Items from a data source

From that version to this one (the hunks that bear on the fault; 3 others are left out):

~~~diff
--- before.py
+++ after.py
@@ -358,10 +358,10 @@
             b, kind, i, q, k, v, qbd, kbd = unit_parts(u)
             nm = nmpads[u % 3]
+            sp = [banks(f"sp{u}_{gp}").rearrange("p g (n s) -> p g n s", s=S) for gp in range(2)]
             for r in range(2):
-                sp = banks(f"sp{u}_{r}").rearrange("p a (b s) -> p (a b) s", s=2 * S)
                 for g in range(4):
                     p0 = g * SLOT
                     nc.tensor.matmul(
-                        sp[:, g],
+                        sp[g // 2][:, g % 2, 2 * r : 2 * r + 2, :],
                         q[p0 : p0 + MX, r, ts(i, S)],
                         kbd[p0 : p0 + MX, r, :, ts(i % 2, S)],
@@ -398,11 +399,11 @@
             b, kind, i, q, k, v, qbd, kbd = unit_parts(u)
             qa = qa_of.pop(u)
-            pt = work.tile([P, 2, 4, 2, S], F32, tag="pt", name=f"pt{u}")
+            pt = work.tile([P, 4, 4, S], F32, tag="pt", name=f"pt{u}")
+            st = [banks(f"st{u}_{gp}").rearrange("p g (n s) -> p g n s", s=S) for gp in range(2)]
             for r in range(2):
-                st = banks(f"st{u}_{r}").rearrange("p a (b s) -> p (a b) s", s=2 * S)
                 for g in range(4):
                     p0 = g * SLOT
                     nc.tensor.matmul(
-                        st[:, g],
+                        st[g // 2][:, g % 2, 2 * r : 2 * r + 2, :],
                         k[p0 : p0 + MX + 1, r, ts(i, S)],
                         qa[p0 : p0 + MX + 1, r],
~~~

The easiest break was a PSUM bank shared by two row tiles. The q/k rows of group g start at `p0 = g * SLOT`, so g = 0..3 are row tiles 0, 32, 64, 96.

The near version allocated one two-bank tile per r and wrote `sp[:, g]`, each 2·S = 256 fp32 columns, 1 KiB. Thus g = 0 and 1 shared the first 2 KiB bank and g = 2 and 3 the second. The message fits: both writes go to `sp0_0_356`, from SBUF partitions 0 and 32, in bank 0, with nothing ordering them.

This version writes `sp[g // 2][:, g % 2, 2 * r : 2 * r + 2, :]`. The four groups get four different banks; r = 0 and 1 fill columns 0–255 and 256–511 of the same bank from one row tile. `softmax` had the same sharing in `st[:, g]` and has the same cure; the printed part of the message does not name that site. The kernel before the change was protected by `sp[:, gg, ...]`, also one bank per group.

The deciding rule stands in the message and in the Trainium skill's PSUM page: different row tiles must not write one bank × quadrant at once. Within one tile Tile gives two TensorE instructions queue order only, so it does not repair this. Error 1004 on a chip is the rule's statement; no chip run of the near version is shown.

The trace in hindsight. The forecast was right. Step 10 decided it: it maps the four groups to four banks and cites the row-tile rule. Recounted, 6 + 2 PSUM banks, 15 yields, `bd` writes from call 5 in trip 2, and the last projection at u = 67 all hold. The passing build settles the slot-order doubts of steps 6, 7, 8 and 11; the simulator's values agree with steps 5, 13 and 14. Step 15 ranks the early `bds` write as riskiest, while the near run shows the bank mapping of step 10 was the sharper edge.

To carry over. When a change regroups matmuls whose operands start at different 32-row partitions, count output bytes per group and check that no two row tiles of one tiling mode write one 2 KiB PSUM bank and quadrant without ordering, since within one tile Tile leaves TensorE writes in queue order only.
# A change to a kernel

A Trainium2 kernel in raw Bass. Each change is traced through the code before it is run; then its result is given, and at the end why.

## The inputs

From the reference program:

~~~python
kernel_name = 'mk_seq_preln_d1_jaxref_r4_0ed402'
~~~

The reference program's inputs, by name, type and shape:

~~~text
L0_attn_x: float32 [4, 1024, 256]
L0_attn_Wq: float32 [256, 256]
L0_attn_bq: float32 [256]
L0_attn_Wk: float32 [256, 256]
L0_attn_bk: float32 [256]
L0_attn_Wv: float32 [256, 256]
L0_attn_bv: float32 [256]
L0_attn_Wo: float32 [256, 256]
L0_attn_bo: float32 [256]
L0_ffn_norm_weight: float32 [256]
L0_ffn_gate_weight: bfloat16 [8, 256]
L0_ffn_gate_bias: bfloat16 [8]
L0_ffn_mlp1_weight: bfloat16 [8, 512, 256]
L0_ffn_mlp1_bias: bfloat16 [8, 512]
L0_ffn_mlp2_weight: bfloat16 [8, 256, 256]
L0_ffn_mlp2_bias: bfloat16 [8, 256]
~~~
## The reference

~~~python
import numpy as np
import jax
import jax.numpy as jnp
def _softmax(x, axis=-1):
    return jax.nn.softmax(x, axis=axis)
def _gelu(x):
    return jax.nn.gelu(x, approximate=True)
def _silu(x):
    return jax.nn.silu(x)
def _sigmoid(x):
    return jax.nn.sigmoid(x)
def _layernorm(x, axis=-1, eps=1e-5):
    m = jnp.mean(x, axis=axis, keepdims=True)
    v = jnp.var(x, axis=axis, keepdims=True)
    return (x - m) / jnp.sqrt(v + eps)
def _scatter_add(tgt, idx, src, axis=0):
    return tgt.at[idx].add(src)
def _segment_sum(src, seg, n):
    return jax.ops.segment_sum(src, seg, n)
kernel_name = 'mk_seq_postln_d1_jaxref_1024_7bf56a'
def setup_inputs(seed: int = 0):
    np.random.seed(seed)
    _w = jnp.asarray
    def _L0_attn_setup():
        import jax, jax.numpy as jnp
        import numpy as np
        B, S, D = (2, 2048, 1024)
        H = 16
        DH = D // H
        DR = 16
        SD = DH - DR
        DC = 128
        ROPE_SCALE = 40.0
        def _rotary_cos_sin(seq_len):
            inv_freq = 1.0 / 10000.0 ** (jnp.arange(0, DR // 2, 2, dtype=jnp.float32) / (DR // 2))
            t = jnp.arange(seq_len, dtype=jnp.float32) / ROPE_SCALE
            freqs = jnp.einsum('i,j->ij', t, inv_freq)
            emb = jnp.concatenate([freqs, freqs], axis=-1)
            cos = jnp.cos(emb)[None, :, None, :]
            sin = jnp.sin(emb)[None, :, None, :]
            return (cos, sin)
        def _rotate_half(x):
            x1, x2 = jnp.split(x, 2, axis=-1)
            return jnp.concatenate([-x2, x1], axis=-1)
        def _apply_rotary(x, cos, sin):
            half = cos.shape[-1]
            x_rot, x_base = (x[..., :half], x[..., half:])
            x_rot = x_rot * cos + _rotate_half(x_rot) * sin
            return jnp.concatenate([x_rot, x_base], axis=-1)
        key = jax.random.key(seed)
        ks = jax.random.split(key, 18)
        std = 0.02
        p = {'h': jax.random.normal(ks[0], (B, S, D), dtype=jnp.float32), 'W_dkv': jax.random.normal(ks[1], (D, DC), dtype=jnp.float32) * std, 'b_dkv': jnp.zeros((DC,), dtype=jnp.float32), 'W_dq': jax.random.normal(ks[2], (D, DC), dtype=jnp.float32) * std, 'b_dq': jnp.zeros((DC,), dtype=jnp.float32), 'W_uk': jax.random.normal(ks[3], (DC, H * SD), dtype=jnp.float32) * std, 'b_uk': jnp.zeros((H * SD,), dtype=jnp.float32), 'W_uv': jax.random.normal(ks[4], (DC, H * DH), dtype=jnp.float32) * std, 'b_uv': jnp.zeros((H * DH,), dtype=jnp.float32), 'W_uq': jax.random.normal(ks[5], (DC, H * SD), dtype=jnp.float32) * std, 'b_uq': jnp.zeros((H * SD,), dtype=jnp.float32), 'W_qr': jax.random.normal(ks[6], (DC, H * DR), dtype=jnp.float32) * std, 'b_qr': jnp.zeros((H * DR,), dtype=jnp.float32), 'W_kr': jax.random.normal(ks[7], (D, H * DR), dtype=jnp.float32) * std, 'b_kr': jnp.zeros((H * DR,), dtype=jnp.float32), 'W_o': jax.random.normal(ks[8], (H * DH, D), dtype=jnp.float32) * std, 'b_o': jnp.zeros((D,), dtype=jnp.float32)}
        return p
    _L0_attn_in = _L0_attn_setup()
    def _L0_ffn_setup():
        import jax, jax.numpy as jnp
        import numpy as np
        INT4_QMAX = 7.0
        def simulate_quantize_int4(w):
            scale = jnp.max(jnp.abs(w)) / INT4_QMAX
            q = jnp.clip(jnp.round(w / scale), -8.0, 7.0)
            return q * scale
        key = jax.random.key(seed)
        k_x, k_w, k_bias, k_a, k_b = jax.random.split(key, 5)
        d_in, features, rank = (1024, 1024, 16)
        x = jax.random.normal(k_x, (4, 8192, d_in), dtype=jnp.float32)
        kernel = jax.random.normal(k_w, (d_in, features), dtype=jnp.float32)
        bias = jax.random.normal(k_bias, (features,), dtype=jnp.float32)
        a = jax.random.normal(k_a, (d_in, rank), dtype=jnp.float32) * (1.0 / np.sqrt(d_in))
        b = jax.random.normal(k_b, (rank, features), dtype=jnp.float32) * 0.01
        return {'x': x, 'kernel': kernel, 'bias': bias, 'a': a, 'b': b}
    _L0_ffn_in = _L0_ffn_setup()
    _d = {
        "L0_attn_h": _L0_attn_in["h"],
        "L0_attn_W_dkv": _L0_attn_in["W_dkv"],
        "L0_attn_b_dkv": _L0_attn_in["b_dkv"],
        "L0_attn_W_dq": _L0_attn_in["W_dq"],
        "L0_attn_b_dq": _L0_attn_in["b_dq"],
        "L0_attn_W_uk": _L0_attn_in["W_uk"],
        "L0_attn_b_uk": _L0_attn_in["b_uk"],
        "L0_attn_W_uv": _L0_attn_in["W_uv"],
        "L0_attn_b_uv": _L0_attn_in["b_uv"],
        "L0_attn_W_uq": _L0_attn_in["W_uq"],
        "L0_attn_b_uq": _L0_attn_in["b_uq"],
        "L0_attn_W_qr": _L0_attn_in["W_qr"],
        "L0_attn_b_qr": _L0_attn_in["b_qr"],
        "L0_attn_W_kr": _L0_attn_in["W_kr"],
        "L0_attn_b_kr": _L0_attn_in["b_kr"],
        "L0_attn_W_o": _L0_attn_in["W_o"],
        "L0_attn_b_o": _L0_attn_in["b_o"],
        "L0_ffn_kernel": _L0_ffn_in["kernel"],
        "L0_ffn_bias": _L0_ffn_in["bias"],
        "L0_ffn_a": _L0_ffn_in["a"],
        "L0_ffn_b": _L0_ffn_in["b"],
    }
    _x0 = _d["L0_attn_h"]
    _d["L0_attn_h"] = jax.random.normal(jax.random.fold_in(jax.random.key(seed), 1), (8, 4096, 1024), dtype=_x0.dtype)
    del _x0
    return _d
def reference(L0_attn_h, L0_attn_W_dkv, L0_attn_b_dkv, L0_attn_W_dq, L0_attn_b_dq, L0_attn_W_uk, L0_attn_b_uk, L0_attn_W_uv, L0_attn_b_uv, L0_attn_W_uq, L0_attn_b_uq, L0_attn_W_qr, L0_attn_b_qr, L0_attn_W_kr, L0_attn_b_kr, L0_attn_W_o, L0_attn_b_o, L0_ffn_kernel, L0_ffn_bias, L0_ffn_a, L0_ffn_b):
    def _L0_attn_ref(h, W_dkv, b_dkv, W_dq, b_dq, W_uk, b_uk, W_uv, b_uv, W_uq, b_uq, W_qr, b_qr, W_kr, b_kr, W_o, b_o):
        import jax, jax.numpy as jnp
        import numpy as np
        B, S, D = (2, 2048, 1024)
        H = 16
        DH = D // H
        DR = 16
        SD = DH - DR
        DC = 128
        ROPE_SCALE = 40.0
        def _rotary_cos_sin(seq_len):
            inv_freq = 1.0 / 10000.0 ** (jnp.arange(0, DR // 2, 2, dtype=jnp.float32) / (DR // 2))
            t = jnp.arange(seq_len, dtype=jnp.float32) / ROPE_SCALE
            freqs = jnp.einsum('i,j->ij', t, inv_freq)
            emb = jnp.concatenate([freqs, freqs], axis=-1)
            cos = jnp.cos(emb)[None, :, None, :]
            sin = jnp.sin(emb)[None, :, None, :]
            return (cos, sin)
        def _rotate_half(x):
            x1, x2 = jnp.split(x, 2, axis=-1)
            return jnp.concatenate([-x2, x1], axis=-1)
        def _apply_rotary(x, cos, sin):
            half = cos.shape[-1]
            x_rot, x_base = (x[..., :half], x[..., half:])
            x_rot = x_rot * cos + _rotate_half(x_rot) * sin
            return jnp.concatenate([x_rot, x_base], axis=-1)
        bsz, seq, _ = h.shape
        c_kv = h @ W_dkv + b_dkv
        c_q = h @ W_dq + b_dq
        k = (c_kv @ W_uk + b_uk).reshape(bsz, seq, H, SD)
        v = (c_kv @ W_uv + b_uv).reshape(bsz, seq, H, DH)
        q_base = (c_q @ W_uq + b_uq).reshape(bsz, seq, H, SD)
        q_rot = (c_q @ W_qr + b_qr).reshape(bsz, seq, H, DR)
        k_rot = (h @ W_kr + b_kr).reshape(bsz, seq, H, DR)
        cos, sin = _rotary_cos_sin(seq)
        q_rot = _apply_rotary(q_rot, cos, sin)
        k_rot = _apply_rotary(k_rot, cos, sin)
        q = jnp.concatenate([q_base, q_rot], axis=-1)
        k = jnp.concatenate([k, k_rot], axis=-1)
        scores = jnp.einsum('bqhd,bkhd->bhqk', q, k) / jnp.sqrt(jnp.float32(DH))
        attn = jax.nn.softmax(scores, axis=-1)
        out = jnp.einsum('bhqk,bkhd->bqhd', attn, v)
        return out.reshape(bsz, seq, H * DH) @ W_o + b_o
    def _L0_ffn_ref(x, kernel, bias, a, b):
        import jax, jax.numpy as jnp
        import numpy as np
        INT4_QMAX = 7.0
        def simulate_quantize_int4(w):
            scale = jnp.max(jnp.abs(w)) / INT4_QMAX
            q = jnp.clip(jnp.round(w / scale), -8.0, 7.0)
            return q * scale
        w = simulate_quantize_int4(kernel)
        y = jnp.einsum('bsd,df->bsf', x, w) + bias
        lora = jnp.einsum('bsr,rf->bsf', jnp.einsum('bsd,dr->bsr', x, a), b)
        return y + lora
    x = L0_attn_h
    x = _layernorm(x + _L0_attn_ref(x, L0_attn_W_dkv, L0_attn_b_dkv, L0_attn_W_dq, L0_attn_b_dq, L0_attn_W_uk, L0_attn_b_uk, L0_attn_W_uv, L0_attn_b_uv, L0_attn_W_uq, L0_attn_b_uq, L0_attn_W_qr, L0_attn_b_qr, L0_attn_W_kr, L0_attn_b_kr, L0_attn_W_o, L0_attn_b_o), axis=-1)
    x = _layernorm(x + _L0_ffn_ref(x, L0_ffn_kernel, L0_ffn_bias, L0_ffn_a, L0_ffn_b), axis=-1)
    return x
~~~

* Work required:
Retype exactly the lines from the one containing "k_rot = (h @" through the end of the data. Add nothing.

* Answer:
        k_rot = (h @ W_kr + b_kr).reshape(bsz, seq, H, DR)
        cos, sin = _rotary_cos_sin(seq)
        q_rot = _apply_rotary(q_rot, cos, sin)
        k_rot = _apply_rotary(k_rot, cos, sin)
        q = jnp.concatenate([q_base, q_rot], axis=-1)
        k = jnp.concatenate([k, k_rot], axis=-1)
        scores = jnp.einsum('bqhd,bkhd->bhqk', q, k) / jnp.sqrt(jnp.float32(DH))
        attn = jax.nn.softmax(scores, axis=-1)
        out = jnp.einsum('bhqk,bkhd->bqhd', attn, v)
        return out.reshape(bsz, seq, H * DH) @ W_o + b_o
    def _L0_ffn_ref(x, kernel, bias, a, b):
        import jax, jax.numpy as jnp
        import numpy as np
        INT4_QMAX = 7.0
        def simulate_quantize_int4(w):
            scale = jnp.max(jnp.abs(w)) / INT4_QMAX
            q = jnp.clip(jnp.round(w / scale), -8.0, 7.0)
            return q * scale
        w = simulate_quantize_int4(kernel)
        y = jnp.einsum('bsd,df->bsf', x, w) + bias
        lora = jnp.einsum('bsr,rf->bsf', jnp.einsum('bsd,dr->bsr', x, a), b)
        return y + lora
    x = L0_attn_h
    x = _layernorm(x + _L0_attn_ref(x, L0_attn_W_dkv, L0_attn_b_dkv, L0_attn_W_dq, L0_attn_b_dq, L0_attn_W_uk, L0_attn_b_uk, L0_attn_W_uv, L0_attn_b_uv, L0_attn_W_uq, L0_attn_b_uq, L0_attn_W_qr, L0_attn_b_qr, L0_attn_W_kr, L0_attn_b_kr, L0_attn_W_o, L0_attn_b_o), axis=-1)
    x = _layernorm(x + _L0_ffn_ref(x, L0_ffn_kernel, L0_ffn_bias, L0_ffn_a, L0_ffn_b), axis=-1)
    return x
~~~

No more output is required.